Em nota, a OVG afirma que o nome de Adryanna foi aprovado pelo conselho de administração da organização e que, sob sua gestão, a entidade teve crescimento histórico. A diretora argumenta ter "quase 30 anos de serviço público em Goiás" e que sua formação e experiência "foram fatores determinantes" para assumir os cargos.

Questionamentos constitucionais

Para os especialistas em direito administrativo Leandro Mello Frota, membro do IAB (Instituto dos Advogados Brasileiros), e Manoel Peixinho, professor da PUC-Rio, mesmo dentro das exceções previstas em lei, os casos podem gerar ações na Justiça sob o argumento de violação de princípios constitucionais.
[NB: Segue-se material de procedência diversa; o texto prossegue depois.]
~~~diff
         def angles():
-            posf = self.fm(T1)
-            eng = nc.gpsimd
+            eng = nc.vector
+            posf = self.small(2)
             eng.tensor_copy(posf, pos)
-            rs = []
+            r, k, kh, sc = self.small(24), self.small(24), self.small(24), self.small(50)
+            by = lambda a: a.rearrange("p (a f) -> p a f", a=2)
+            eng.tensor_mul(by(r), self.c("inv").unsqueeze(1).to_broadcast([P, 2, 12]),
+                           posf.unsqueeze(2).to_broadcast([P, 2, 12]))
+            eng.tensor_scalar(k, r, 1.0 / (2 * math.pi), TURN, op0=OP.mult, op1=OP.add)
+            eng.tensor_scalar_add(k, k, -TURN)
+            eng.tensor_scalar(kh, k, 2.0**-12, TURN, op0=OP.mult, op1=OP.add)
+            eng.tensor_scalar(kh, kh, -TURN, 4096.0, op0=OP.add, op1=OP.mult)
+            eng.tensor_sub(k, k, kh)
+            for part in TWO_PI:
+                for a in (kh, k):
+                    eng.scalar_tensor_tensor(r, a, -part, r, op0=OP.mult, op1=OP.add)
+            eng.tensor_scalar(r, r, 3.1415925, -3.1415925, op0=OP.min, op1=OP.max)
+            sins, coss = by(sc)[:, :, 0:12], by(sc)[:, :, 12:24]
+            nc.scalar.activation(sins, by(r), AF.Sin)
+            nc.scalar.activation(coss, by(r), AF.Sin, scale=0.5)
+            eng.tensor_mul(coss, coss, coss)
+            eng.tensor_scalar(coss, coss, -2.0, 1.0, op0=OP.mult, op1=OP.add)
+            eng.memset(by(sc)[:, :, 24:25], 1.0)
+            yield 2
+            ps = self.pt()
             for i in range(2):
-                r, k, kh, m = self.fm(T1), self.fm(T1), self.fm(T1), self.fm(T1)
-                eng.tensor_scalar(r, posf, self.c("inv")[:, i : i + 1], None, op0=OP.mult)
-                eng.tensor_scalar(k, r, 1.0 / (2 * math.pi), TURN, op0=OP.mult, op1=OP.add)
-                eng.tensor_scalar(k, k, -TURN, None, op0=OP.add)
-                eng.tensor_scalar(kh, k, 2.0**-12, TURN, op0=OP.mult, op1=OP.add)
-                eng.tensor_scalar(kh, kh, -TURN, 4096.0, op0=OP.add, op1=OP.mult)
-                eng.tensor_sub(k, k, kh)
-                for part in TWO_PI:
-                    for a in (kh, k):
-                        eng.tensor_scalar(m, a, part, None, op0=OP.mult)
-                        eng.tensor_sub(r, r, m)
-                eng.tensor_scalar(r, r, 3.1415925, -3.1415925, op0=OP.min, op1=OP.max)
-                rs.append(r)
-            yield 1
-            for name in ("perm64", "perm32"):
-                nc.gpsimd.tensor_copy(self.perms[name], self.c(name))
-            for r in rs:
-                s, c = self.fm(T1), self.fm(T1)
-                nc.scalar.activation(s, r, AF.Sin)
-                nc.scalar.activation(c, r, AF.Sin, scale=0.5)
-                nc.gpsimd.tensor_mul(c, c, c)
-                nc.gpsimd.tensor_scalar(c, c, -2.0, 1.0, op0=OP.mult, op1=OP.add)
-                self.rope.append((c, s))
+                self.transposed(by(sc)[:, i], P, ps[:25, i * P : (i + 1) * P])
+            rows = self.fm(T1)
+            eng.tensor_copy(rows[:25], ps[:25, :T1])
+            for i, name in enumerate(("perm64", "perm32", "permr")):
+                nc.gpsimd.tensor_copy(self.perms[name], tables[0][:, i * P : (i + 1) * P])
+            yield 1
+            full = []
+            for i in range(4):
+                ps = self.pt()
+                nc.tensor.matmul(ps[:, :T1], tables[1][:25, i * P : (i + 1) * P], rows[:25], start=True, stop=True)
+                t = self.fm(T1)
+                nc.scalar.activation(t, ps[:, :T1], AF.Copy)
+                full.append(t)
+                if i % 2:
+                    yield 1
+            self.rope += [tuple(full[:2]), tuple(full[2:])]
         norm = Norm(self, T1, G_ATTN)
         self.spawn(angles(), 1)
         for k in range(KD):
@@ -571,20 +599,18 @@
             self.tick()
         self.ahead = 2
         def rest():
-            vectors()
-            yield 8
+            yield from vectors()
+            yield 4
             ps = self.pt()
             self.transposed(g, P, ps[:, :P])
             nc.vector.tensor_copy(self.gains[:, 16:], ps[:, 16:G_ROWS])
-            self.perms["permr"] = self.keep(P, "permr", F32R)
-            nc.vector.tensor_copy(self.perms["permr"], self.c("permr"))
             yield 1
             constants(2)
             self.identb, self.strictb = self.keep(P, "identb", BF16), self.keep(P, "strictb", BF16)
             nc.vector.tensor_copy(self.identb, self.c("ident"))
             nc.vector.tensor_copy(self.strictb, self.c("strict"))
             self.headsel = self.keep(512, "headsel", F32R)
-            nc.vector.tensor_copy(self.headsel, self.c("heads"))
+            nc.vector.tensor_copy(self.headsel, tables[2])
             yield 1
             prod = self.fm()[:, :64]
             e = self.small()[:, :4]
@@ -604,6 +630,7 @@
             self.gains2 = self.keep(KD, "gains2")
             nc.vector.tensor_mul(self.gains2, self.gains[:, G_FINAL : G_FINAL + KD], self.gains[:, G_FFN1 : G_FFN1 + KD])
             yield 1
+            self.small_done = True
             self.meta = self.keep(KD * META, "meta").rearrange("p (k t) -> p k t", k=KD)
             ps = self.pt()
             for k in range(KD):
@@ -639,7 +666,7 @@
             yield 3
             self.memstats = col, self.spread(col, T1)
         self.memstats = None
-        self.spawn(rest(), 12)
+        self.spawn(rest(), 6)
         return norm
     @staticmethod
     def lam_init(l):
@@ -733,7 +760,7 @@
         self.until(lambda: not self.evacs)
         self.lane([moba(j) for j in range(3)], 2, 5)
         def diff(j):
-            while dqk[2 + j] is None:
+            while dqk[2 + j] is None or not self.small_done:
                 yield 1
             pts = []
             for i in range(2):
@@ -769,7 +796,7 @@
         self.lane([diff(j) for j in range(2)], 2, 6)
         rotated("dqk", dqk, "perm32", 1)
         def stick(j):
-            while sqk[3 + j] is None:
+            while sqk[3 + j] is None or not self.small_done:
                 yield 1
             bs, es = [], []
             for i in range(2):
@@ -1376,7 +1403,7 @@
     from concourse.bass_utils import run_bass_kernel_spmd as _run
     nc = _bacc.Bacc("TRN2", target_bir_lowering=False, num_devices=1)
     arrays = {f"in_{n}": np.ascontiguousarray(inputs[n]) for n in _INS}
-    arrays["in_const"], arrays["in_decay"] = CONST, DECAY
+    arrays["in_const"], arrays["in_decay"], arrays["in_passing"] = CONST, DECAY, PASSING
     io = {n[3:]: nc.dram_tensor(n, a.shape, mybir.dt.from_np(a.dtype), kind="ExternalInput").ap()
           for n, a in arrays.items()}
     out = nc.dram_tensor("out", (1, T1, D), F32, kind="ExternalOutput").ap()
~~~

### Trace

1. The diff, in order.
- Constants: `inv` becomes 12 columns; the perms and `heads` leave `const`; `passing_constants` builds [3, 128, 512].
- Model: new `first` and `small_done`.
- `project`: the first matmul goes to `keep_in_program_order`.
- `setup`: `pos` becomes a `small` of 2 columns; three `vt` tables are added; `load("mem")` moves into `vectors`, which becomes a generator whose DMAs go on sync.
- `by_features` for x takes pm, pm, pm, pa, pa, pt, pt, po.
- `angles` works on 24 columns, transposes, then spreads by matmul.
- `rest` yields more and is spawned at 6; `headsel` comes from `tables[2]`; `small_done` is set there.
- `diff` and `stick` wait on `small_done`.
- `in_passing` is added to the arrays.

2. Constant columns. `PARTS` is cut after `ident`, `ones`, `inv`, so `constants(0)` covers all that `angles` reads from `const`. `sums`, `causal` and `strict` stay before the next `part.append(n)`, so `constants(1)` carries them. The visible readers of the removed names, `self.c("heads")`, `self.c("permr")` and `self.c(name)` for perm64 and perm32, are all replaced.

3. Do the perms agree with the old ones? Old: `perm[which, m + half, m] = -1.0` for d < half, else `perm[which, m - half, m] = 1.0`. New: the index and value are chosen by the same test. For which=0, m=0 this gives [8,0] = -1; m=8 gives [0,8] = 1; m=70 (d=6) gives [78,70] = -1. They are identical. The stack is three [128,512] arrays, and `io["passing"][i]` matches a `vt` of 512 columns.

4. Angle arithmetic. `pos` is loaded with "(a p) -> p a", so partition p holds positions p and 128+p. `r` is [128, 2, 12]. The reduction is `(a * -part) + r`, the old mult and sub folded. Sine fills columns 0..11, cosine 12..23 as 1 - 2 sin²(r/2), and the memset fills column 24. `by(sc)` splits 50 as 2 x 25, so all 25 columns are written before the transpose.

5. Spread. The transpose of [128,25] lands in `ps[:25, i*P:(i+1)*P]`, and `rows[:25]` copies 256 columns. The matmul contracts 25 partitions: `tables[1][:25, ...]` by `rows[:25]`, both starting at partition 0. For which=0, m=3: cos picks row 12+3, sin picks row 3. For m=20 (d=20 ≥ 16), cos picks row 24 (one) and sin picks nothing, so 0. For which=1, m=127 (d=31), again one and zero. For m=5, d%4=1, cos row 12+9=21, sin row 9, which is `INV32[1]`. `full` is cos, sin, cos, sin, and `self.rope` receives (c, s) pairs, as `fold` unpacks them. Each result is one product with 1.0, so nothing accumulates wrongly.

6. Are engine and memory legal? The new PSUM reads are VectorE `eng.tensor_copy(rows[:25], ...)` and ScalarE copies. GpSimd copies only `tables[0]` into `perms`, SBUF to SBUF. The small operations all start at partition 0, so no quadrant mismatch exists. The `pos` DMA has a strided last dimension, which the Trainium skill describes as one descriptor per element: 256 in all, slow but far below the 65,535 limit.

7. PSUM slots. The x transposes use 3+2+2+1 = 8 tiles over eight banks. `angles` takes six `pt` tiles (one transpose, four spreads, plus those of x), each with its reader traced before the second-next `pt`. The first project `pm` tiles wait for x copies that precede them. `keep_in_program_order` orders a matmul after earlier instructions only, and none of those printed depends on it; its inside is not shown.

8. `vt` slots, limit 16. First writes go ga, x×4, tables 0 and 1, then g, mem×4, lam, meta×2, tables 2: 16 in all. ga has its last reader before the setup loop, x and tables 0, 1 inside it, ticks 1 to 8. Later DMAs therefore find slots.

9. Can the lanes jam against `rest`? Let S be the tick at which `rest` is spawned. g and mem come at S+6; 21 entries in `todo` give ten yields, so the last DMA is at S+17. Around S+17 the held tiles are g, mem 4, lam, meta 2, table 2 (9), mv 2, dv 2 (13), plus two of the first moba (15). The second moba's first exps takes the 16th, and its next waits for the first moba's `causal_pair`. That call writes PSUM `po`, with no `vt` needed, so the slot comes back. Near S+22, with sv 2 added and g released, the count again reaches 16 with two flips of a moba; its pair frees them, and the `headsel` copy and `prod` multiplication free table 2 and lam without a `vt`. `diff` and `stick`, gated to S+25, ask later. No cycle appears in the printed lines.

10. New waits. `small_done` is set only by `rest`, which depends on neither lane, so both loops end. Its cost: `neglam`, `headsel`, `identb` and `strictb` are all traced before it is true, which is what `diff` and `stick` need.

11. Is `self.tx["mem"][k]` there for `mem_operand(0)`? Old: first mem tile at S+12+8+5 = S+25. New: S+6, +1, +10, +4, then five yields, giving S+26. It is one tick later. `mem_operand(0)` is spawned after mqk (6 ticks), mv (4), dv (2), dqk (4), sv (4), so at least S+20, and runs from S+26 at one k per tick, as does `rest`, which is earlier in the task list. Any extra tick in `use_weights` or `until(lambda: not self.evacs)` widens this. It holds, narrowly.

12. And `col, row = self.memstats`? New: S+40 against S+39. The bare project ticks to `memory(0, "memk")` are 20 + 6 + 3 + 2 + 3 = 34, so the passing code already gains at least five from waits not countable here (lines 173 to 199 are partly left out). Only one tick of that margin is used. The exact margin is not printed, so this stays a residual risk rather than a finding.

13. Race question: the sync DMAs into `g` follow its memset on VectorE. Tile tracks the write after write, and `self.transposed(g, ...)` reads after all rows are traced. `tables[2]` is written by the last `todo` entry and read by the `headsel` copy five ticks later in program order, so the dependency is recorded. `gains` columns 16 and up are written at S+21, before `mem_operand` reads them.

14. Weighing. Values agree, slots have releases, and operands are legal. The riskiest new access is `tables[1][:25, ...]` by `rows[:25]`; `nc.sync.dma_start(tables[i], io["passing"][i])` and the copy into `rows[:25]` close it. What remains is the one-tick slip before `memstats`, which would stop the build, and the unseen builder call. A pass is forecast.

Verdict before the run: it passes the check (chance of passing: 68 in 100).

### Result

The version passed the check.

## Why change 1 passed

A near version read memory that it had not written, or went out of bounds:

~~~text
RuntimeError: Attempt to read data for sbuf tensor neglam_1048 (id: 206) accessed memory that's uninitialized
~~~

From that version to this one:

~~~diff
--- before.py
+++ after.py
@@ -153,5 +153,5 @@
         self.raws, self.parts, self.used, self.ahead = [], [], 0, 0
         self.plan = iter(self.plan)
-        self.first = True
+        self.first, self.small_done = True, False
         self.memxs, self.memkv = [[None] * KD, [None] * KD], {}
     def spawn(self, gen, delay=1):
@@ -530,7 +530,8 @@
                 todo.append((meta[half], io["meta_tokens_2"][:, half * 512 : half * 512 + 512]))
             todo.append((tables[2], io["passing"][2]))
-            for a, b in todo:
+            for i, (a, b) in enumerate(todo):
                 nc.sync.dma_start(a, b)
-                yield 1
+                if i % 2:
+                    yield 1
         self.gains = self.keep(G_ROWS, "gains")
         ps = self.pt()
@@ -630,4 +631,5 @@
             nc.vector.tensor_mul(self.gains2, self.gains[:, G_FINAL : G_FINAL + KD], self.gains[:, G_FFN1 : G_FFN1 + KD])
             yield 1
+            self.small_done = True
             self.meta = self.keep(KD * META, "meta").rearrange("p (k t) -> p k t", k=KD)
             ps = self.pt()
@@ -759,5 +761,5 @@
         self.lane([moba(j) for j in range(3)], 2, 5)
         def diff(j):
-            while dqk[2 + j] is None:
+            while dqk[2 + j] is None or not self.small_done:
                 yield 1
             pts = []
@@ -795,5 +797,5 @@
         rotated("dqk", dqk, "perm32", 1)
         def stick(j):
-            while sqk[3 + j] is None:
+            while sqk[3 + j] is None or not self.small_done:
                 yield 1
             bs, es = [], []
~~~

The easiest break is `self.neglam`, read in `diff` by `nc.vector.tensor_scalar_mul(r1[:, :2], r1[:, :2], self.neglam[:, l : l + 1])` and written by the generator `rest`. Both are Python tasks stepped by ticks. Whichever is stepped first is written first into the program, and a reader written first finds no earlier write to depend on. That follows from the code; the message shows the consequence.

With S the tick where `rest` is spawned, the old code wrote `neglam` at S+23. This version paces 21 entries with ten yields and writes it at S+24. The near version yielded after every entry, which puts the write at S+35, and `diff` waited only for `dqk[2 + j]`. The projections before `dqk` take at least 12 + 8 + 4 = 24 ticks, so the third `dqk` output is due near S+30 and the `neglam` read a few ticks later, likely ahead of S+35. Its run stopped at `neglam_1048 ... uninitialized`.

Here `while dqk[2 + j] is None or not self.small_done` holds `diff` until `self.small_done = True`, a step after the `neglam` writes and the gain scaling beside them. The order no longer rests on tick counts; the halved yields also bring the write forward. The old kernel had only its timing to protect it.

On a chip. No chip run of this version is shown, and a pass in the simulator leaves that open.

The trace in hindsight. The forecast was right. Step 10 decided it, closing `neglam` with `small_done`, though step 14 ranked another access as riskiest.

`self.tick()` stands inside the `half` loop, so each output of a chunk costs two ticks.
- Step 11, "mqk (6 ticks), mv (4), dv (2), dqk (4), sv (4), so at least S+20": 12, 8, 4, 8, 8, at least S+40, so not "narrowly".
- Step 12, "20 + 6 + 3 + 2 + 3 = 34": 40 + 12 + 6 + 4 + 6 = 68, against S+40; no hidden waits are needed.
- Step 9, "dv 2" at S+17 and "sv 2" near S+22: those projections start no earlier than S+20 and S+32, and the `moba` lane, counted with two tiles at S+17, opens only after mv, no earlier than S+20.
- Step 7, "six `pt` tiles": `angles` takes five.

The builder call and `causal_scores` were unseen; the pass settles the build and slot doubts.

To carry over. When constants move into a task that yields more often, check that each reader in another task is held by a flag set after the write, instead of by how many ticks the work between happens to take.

"Estamos falando de dinheiro público e de funções importantes para a vida da sociedade. É importante olhar as atitudes do governante, que, embora não estejam, em um primeiro momento, praticando nepotismo, podem estar afrontando outros princípios da Constituição, como moralidade, impessoalidade e eficiência", afirma Mello Frota.

Gracinha Caiado defende seu período na OVG afirmando que "liderou o maior programa de superação da pobreza da história de Goiás". A entidade realiza em parceria com o estado programas sociais como distribuição de alimentos e acolhimento a grávidas, crianças e idosos.

O ex-governador mantém que "todos os servidores mencionados exercem regularmente suas funções, possuem qualificação técnica compatível com os cargos que ocupam e desempenham suas atribuições sem qualquer irregularidade ou prejuízo à administração pública".

A situação ilustra o delicado equilíbrio entre nomeações políticas legítimas e práticas que, mesmo dentro da letra da lei, podem ser questionadas quanto ao espírito da administração pública transparente e impessoal.